Julia is a new character on the children's show Photo: Sesame Street

Julia is a new character on the children’s show
Photo: Sesame Street

So the Sesame Street #SeeTheAmazing autism program was launched and shared and talked about like mad and of course, torn to shreds and judged and attacked.

Why? Well, I could go into the details but honestly, the details don’t really matter. This has happened with every program and story ever created and will continue to happen.

No one autism story takes every single perspective into account. They just can’t. Many of the perspectives conflict, making it very difficult to include together and there are just so many that it’s nearly impossible to remember to include them all.

Personally, I’m attacked every single time I talk about how great a person with autism can be, because I’m not talking about how disabling autism can be. Then I write about how disabling autism can be and I’m attacked because I’m not making autism sound like the best gift ever.

This happens every single time.

Cure vs acceptance
Parent vs autistic
Person first vs Identity first
Children vs adults
Independent vs dependent
Verbal vs non-verbal
Boys vs girls
Toxins vs genetics

It really doesn’t matter to whom you are talking or whom you’re talking about or what position you take or how much good you do. None of that matters.

You will be hated for it.

Sesame Street’s program isn’t perfect because I didn’t create it. Even if I did, it would only be perfect for me. Not for everyone else. Lots of people would hate it.

That’s the whole point.

This is why we don’t only have one company doing one program or one person telling one story.

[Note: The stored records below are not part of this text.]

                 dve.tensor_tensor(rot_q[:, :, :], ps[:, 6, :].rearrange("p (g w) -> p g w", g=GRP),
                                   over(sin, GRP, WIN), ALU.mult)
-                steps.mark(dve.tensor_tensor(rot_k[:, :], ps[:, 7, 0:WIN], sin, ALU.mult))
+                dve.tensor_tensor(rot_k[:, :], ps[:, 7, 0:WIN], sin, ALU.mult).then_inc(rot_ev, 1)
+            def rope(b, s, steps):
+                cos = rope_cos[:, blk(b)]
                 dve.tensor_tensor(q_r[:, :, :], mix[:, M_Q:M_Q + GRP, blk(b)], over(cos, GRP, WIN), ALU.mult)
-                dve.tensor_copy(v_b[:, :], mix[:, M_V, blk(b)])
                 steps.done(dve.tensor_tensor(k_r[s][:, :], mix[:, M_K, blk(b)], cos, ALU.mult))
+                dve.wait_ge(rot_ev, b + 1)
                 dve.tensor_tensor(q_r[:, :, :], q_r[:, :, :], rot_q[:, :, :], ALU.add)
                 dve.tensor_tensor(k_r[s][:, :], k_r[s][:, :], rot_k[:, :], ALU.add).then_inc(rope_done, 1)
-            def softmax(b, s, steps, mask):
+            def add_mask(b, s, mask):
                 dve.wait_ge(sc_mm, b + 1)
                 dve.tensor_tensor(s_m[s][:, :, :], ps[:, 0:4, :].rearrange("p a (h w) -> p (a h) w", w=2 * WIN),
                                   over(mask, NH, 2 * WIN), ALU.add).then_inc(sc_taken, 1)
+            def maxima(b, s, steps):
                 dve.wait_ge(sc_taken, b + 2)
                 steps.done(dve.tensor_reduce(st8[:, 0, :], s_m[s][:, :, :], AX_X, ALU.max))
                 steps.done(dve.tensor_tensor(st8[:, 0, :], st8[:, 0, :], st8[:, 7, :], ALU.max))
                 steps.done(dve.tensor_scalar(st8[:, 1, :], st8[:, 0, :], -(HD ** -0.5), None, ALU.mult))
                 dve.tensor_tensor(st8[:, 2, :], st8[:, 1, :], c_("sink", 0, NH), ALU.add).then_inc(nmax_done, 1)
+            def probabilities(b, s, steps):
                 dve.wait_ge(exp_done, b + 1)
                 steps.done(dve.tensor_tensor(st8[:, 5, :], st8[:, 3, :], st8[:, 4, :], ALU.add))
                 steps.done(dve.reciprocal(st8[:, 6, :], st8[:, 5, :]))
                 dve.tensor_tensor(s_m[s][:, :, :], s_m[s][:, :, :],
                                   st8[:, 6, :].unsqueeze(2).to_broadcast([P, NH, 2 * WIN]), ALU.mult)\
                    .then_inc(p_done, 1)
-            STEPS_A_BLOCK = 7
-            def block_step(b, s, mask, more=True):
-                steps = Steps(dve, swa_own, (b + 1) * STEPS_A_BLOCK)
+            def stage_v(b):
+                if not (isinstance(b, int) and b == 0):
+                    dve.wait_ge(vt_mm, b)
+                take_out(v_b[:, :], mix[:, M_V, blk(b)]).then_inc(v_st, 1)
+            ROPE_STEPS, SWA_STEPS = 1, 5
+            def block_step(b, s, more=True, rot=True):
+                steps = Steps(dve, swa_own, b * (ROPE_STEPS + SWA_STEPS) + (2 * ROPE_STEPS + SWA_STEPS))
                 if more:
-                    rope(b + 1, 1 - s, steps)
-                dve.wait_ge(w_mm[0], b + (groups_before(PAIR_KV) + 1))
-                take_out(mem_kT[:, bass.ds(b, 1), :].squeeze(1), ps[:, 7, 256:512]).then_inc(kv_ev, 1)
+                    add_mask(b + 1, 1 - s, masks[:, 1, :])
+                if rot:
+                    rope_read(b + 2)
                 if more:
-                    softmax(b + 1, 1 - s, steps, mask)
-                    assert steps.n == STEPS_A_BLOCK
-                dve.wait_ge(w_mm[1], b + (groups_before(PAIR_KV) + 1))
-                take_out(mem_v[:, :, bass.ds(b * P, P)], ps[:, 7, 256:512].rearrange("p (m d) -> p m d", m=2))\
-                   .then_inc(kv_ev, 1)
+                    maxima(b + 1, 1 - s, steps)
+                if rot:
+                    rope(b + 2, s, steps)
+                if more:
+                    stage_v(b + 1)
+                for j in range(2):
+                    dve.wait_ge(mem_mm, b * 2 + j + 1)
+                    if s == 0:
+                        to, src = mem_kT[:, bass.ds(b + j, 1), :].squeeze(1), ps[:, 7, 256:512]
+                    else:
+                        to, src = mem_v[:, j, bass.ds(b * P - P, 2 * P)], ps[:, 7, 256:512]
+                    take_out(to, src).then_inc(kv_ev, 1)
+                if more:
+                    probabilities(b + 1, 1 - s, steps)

Parents will reach other parents. Autistics will reach other autistics. Somewhere in the middle of it all, we’ll all reach each other. But not everyone will like it.

There’s 2 things we should work on in this regard:

1. Don’t attack each other. Constructive criticism is educational. Hateful attacks create closed minds. Show people how your story is different. I’m sure they’d even appreciate that. Just don’t attack them because their story doesn’t align with yours.

2. Don’t take the criticism personally. Some people are not going to like what you say because it’s not what they wanted you to say. So long as you have something to say, there will always be people who will want you to say what they want said. It’s personal for them, it’s not personal against you. They’re allowed to wish you said what they wanted to hear.

If you are doing good work and making a positive impact and changing lives, keep going. Let other people worry about their own programs and their own stories.

There’s more than enough room for everyone and there is more than enough stories.

That’s where real autism understanding and acceptance comes from.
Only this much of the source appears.